**Work order**.
What are the lines of the listing below, word for word, from the first down to the one that contains "### What the"?

**Data supplied**.
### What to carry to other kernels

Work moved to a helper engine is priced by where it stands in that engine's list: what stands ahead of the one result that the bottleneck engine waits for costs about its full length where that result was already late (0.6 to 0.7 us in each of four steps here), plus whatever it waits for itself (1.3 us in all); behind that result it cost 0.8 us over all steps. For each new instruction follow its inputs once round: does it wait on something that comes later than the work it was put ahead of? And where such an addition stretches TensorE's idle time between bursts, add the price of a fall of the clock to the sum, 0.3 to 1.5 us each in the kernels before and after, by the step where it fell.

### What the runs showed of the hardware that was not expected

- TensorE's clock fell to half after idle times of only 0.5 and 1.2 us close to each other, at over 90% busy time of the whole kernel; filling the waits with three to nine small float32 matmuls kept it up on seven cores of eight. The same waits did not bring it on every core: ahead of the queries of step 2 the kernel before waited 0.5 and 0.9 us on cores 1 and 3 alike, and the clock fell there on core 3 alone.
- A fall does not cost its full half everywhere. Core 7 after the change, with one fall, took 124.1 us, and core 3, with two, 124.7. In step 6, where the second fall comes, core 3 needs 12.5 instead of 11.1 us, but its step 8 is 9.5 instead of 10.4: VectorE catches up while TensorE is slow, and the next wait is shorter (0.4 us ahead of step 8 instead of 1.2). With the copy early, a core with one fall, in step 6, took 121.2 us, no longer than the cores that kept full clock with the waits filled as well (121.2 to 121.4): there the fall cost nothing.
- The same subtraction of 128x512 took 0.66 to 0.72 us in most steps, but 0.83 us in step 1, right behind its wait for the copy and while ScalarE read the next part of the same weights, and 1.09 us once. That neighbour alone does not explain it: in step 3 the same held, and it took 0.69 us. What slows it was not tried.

**Solution to this task**.
### What to carry to other kernels

Work moved to a helper engine is priced by where it stands in that engine's list: what stands ahead of the one result that the bottleneck engine waits for costs about its full length where that result was already late (0.6 to 0.7 us in each of four steps here), plus whatever it waits for itself (1.3 us in all); behind that result it cost 0.8 us over all steps. For each new instruction follow its inputs once round: does it wait on something that comes later than the work it was put ahead of? And where such an addition stretches TensorE's idle time between bursts, add the price of a fall of the clock to the sum, 0.3 to 1.5 us each in the kernels before and after, by the step where it fell.

### What the runs showed of the hardware that was not expected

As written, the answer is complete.